'Second screen' apps top 2011 viewing trends

Second screen apps — software applications that run on smartphones or tablets and complement television viewing — have become very popular this year.

Watching television used to be a passive activity, but now the web and devices like Apple’s iPad, iPhone and other smartphones have turned television into an interactive experience.

According to a study published in January by Yahoo’s advertising division, 86 percent of people who use the mobile Internet use their mobile device while watching television. Of those using their mobile device, 25 percent said they are browsing content related to the program they are watching.

Despite the increasing use of time-shifting devices like DVRs and TiVO, which allow viewers to record and watch TV shows at any time, there has been significant growth in synchronous social networking around TV shows, reported Read/Write Web.

For example, GetGlue is an app that in April announced it already had one million users. At that time it also had 100 million data points — likes, reviews and check-ins — representing connections between television entertainment and people. With GetGlue, the viewer essentially checks in to a TV show he or she likes.

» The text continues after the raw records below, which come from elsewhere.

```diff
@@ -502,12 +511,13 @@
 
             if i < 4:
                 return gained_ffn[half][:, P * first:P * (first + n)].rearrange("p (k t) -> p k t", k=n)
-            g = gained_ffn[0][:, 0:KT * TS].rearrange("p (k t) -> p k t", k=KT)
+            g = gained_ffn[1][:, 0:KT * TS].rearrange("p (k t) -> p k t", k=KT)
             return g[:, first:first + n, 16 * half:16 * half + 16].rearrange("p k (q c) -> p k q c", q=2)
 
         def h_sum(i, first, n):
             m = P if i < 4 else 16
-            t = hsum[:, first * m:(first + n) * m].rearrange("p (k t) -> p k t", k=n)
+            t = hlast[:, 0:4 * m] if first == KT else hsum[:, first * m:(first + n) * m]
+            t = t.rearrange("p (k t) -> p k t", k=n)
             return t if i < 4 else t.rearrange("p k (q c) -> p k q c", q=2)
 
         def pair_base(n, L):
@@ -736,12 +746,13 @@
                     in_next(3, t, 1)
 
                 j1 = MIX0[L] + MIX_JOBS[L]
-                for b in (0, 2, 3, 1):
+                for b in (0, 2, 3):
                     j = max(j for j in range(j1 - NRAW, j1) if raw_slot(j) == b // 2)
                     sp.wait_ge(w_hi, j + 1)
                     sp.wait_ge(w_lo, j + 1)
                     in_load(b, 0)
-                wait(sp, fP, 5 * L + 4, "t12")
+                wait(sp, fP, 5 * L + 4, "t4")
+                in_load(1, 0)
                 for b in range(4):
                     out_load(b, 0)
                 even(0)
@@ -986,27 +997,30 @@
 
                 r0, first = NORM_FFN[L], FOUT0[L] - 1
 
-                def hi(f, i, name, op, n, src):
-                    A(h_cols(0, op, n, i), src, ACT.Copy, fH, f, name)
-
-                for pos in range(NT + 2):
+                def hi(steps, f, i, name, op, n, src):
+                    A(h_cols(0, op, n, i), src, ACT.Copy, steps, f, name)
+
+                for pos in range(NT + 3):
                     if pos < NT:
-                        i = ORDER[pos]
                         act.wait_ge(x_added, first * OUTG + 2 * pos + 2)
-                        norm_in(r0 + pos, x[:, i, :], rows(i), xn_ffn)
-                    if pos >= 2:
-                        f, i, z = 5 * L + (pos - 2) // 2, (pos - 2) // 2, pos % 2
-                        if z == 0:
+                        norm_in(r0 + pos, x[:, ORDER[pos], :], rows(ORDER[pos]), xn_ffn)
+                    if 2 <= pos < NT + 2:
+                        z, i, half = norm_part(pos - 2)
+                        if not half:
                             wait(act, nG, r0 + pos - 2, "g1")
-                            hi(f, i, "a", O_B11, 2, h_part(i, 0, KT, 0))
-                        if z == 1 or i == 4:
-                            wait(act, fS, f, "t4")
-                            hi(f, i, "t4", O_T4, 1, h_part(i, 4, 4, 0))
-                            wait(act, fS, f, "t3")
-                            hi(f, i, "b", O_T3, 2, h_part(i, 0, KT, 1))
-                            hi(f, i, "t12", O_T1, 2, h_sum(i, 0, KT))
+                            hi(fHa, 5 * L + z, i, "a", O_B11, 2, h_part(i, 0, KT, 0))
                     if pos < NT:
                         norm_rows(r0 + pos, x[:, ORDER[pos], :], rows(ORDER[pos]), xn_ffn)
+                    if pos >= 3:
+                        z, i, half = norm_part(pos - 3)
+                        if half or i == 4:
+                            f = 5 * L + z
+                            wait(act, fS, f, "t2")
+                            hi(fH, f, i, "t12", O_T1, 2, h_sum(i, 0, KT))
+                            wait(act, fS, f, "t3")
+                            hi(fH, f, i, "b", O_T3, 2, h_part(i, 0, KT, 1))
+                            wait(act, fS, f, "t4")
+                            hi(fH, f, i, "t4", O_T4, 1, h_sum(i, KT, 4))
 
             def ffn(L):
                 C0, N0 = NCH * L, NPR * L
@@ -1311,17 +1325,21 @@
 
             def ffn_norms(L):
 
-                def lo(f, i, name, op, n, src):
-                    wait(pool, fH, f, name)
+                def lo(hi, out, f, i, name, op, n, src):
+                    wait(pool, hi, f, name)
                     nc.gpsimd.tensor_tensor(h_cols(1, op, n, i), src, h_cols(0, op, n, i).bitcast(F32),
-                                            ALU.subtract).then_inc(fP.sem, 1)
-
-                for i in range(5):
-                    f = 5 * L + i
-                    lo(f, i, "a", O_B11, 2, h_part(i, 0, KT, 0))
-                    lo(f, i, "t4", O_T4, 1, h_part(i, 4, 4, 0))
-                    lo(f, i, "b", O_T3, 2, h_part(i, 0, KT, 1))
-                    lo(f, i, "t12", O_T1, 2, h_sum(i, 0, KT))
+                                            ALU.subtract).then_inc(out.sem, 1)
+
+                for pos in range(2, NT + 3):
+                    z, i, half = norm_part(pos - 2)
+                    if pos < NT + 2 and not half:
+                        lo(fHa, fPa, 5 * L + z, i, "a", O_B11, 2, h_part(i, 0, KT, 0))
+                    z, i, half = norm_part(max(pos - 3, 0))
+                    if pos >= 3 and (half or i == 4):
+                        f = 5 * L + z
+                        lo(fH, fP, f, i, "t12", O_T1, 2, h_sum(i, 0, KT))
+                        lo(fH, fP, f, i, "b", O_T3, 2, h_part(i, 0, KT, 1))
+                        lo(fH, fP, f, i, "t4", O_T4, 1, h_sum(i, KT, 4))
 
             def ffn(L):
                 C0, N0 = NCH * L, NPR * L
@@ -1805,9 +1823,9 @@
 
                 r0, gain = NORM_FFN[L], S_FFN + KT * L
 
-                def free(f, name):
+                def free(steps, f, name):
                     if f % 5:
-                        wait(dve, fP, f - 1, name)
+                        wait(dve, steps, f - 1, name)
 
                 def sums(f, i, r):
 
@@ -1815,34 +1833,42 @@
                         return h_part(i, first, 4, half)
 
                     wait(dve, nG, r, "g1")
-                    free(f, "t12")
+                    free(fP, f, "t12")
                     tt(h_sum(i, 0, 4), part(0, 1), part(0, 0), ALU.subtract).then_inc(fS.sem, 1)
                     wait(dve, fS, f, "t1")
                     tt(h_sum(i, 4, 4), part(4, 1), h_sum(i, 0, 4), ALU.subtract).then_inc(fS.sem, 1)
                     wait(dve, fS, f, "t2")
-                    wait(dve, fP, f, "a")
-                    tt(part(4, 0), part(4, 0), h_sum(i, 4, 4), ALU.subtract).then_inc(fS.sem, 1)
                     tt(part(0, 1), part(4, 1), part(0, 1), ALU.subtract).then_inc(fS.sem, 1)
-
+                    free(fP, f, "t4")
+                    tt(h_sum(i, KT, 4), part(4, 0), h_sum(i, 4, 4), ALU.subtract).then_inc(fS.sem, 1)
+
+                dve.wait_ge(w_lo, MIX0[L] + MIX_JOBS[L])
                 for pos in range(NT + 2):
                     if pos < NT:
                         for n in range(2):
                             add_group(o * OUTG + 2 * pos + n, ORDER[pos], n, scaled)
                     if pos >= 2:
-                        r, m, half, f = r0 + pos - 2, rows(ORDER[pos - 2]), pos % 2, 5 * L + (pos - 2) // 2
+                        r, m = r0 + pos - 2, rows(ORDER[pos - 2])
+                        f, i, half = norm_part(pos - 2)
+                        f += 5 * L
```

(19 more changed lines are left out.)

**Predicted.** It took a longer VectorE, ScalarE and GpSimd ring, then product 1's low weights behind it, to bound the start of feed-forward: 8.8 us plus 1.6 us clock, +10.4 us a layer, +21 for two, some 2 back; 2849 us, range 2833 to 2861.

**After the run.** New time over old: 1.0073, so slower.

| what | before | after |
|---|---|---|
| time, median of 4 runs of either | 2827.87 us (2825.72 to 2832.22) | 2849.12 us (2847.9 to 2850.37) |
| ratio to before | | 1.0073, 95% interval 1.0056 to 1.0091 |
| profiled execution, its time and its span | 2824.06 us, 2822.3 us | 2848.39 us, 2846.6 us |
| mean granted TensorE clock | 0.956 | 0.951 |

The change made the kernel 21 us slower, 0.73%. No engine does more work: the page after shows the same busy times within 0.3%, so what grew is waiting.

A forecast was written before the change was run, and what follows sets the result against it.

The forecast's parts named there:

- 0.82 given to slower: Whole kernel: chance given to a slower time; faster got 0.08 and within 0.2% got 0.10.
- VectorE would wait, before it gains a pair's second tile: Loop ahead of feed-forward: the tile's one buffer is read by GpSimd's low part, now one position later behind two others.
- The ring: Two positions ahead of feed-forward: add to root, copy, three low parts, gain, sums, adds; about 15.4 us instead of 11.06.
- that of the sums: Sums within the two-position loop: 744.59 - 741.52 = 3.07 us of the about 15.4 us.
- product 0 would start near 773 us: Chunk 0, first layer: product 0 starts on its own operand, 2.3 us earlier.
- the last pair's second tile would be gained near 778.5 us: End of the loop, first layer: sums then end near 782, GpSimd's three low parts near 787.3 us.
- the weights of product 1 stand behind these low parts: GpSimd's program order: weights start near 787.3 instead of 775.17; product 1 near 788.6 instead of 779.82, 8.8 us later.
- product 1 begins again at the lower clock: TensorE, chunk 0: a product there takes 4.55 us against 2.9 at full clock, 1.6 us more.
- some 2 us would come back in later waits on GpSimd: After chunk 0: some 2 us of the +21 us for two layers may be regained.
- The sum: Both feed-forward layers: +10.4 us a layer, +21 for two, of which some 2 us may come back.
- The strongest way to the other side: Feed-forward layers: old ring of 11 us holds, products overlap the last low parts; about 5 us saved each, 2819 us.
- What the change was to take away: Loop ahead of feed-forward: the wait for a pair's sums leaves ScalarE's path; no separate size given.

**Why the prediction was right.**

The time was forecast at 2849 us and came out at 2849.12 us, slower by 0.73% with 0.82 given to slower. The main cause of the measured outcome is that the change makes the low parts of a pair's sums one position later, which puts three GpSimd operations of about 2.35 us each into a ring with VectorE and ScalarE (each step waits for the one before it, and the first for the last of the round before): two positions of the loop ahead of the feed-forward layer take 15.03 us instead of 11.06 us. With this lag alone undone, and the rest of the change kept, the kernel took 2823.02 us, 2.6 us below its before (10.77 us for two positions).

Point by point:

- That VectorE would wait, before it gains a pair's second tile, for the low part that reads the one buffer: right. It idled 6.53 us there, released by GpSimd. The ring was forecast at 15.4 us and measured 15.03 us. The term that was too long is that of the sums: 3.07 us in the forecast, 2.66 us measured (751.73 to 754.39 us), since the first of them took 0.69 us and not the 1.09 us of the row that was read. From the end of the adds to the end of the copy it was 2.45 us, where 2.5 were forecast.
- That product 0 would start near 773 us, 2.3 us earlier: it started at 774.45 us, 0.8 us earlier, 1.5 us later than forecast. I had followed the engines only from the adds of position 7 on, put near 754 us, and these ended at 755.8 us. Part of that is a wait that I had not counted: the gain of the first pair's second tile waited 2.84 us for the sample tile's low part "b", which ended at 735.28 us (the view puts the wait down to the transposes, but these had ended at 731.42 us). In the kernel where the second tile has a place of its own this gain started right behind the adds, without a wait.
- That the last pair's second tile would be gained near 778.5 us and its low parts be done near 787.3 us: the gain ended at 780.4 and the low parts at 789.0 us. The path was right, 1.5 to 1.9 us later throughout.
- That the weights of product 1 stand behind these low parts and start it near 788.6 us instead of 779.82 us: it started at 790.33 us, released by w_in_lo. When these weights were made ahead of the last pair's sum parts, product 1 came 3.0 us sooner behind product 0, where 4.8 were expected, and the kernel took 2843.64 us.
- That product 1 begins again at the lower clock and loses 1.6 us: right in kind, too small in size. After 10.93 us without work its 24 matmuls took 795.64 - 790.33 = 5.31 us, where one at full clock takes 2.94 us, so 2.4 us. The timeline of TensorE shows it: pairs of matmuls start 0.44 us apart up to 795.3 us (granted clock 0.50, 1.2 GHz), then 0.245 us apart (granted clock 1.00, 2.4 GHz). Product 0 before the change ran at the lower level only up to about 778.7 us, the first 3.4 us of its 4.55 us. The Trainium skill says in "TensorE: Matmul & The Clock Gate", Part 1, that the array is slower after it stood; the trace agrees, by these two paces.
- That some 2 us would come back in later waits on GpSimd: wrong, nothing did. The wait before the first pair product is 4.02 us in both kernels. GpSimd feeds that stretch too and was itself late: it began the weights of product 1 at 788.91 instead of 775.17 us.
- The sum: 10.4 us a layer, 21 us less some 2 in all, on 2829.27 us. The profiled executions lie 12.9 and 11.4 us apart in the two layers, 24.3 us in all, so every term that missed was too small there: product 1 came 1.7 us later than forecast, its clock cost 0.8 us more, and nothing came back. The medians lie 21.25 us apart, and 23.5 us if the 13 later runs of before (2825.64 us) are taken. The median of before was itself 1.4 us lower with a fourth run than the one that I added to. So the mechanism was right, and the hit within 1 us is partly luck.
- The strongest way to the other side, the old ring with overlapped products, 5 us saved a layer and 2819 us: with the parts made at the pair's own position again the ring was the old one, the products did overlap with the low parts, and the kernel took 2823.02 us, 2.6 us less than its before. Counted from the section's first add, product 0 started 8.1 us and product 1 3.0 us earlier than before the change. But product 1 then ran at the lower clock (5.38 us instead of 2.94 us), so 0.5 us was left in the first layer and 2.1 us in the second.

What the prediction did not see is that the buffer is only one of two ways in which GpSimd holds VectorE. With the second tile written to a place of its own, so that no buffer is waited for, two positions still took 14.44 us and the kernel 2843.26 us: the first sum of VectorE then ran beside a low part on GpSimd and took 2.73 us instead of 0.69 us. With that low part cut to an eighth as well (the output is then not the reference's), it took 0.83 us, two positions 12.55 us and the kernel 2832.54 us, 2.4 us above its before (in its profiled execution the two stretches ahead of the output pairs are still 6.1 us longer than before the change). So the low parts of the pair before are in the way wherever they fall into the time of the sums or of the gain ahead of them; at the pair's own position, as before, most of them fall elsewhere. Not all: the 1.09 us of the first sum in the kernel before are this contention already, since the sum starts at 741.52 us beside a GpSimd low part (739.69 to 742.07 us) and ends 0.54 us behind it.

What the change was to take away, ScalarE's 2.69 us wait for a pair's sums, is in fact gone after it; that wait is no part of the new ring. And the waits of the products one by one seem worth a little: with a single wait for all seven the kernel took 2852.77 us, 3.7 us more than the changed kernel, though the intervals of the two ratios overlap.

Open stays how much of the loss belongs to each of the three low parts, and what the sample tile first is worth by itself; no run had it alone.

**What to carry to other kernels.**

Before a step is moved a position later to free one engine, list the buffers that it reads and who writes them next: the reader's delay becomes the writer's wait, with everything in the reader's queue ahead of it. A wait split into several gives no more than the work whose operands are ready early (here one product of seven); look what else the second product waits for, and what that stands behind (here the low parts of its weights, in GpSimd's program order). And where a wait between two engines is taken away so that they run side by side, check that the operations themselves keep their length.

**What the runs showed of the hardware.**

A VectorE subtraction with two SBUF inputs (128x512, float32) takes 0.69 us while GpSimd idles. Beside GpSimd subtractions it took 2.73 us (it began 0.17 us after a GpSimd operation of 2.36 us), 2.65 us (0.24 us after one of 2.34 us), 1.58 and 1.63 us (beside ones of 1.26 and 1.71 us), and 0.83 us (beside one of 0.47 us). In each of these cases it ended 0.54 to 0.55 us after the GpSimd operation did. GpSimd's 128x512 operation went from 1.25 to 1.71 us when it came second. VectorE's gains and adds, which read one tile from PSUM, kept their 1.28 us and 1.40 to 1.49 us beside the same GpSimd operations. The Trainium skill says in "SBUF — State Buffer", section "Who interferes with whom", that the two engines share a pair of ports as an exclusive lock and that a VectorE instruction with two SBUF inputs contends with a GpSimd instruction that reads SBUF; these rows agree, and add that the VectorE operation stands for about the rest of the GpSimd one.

This allows the viewer to talk about the show with other people who are also watching it — an activity that is becoming increasingly popular. April turned out to be a high point for the company with about four million check-ins. Other companies in this space include IntoNow (acquired in April by Yahoo!), Miso and PHILO.

When it comes to real-time social networking, Twitter is a place of much activity. Last January, Twitter CEO Dick Costolo discussed what he called “the Glee phenomena” at the Consumer Electronics Show.

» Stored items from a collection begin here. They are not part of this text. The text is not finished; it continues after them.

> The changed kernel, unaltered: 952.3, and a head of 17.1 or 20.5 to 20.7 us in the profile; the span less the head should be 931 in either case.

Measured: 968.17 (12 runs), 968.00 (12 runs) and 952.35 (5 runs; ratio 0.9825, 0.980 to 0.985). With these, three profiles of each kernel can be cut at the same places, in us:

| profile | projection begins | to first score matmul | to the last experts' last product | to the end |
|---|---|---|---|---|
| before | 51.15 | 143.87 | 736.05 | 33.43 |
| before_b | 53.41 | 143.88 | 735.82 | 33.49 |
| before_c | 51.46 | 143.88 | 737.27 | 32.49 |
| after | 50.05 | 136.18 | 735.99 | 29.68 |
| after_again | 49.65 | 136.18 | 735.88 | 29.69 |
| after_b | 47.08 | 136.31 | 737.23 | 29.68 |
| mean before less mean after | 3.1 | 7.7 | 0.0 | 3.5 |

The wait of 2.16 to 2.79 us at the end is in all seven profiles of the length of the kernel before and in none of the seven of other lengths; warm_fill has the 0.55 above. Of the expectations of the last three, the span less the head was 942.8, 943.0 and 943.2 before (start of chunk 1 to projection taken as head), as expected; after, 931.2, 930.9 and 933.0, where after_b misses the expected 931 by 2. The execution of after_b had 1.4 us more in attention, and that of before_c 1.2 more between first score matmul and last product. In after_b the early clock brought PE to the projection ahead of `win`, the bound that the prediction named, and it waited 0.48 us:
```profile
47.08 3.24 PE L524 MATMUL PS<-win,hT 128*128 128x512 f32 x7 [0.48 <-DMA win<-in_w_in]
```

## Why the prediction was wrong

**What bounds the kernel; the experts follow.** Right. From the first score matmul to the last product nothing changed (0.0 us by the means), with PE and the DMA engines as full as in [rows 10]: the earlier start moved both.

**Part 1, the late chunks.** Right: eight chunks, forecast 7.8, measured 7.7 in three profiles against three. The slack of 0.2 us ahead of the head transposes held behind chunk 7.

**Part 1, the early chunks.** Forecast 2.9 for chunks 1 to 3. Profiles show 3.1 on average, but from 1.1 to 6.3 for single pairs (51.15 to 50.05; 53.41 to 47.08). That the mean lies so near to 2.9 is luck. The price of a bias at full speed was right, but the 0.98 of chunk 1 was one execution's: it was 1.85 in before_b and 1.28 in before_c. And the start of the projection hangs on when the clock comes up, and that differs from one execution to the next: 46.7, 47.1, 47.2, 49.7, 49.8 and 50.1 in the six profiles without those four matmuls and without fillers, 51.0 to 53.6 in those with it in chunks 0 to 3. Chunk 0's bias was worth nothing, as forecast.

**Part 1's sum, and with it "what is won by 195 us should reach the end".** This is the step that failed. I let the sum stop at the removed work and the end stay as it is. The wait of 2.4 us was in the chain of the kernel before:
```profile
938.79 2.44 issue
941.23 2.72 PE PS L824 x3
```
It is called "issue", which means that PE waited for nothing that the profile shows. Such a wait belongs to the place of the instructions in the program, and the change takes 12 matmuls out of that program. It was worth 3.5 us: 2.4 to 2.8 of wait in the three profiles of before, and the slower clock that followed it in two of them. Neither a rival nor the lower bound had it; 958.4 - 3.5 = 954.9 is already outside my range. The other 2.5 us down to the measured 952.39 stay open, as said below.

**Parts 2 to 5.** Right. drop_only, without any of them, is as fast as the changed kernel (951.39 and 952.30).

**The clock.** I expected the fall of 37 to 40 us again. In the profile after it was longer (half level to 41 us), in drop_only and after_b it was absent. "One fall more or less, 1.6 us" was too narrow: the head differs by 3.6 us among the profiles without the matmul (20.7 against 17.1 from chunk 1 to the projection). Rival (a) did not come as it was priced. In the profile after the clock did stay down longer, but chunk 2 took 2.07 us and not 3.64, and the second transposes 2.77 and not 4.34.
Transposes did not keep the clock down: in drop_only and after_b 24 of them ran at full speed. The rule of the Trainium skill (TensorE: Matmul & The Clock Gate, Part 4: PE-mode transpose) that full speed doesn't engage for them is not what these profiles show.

“The characters on Glee actually tweet and they tweet during the show,” Costolo said. “When Glee starts, the moment it airs for the first time on the East Coast, the tweets per second for Glee shoot up.”

“They stay up there at a super high level at hundreds of [times] what they are before the show comes on until the moment the show ends and then they drop. [...] People feel like they have to watch the show while it’s going on because the community is tweeting about the show and the characters are tweeting as the show’s happening so [they have to] watch it in real time.”

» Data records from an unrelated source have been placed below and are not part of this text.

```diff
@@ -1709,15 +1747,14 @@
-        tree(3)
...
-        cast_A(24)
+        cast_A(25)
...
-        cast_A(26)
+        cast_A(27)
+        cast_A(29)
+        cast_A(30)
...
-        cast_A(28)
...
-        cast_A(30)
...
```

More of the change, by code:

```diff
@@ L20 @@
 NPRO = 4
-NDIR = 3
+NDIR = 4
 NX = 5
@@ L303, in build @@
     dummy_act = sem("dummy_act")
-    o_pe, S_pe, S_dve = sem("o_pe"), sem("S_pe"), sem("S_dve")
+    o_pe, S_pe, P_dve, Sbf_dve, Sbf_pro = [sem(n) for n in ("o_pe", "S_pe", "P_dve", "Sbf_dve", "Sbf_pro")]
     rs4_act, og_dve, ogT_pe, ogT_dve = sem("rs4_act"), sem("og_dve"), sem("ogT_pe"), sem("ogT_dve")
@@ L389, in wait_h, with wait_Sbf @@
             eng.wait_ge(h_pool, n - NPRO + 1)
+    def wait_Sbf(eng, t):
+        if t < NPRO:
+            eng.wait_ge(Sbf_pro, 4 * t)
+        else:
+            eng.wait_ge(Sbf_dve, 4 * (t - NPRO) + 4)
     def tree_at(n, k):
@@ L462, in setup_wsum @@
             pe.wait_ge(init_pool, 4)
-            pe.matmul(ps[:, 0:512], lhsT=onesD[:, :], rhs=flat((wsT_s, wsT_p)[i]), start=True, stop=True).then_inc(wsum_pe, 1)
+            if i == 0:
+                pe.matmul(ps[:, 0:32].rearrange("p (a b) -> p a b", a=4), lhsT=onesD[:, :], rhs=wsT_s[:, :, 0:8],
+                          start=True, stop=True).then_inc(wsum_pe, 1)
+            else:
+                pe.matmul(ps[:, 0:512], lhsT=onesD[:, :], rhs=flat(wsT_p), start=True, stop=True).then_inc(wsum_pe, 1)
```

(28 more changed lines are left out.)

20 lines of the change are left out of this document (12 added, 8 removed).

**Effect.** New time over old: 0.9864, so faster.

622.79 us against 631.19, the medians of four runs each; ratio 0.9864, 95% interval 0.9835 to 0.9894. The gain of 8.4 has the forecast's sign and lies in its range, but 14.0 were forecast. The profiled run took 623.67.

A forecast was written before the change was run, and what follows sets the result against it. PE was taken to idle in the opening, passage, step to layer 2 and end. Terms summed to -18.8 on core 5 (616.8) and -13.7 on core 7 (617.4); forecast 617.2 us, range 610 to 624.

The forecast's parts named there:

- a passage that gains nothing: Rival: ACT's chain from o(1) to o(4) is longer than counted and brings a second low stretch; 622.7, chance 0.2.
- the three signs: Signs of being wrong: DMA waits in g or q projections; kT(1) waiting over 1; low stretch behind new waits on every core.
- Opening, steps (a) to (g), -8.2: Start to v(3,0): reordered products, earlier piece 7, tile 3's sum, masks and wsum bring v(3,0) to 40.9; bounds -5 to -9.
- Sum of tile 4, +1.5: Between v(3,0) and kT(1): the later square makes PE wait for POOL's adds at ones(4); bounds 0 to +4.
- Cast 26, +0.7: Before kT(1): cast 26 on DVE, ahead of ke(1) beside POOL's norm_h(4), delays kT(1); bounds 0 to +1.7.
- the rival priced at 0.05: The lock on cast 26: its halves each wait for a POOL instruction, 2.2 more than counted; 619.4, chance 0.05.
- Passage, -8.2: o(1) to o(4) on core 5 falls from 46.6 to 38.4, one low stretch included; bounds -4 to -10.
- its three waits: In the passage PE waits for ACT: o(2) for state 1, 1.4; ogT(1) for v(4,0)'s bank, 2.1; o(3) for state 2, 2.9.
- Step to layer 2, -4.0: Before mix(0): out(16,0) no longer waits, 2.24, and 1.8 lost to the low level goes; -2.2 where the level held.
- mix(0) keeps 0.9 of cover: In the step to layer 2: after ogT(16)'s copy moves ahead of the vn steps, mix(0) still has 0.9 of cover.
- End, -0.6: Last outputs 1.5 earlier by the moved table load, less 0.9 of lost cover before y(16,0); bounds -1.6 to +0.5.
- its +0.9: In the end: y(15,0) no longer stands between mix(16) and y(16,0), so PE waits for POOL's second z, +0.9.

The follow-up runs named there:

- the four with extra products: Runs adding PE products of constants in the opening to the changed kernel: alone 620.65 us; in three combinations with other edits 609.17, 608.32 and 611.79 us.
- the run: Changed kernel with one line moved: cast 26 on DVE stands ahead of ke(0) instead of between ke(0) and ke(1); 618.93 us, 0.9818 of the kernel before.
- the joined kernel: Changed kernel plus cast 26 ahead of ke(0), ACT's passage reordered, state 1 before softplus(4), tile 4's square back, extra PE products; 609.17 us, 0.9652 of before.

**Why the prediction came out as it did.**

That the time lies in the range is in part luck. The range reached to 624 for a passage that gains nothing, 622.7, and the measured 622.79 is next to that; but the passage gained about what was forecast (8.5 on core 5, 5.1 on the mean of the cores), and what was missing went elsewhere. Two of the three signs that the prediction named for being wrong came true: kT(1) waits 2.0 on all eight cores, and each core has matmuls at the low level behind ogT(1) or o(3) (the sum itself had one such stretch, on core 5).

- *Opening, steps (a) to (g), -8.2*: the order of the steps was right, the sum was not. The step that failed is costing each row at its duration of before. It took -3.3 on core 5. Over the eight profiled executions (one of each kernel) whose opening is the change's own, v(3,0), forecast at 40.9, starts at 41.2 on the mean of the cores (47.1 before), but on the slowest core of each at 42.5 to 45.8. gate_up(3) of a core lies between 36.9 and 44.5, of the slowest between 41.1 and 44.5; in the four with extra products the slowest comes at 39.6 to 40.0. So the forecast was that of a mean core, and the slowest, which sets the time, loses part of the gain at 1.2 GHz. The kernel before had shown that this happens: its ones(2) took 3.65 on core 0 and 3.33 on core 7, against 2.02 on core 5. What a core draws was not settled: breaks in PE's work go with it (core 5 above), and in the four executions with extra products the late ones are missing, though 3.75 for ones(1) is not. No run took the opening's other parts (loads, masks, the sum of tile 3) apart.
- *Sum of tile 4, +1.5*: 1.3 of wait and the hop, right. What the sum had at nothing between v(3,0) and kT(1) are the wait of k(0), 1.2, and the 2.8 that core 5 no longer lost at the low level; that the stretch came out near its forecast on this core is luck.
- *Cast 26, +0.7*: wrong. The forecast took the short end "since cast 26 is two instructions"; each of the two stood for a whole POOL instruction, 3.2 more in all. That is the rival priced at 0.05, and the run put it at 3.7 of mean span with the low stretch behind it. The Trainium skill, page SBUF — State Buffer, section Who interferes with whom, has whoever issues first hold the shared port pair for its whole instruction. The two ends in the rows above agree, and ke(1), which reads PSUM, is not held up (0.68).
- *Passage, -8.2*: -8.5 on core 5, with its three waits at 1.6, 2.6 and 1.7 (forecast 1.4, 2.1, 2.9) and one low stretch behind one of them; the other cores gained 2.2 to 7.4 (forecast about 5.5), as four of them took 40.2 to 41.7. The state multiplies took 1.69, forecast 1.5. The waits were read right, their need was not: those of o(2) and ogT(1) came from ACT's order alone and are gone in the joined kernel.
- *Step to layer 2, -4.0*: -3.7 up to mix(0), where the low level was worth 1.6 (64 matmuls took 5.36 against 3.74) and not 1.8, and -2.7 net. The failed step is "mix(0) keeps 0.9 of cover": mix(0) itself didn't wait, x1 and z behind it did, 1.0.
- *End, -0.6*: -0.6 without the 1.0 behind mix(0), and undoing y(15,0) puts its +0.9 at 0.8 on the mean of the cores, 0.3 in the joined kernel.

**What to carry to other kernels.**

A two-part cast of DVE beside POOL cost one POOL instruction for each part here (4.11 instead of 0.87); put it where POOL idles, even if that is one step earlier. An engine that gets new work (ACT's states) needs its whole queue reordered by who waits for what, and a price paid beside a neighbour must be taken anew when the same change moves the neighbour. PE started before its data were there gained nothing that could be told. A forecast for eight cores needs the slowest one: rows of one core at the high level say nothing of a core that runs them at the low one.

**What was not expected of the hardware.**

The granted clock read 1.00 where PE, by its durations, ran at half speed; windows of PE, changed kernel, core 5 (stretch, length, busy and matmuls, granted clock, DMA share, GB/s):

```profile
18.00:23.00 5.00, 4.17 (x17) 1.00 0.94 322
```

Another app, WiO, enables TV watchers to immediately get information about the products and services they see advertised on screen — both in TV commercials and within the shows themselves. Through a mobile app running on customers’ phones, marketers can offer a variety of follow-up actions to the TV viewer. Coupons, reminders and contact info are three of the overall 10 follow-up actions. The consumer controls which ones, if any, they respond to.

Connected TV bolsters these apps. Take Google TV and set-top boxes like Roku and Boxee. These aren’t second screen apps, but all of them complement those apps and some will be development platforms for them. These services are steadily eroding the audience of cable television, so in that sense they are becoming increasingly important to second screen apps.

In May, Roku announced that it had reached 15 million channel downloads from more than one million people on its service. The “big four” channels, as Roku calls them, are Netflix, Hulu Plus, Pandora and Amazon Instant Video. Roku estimates that 15 to 20 percent of its users are cutting the cord on cable television.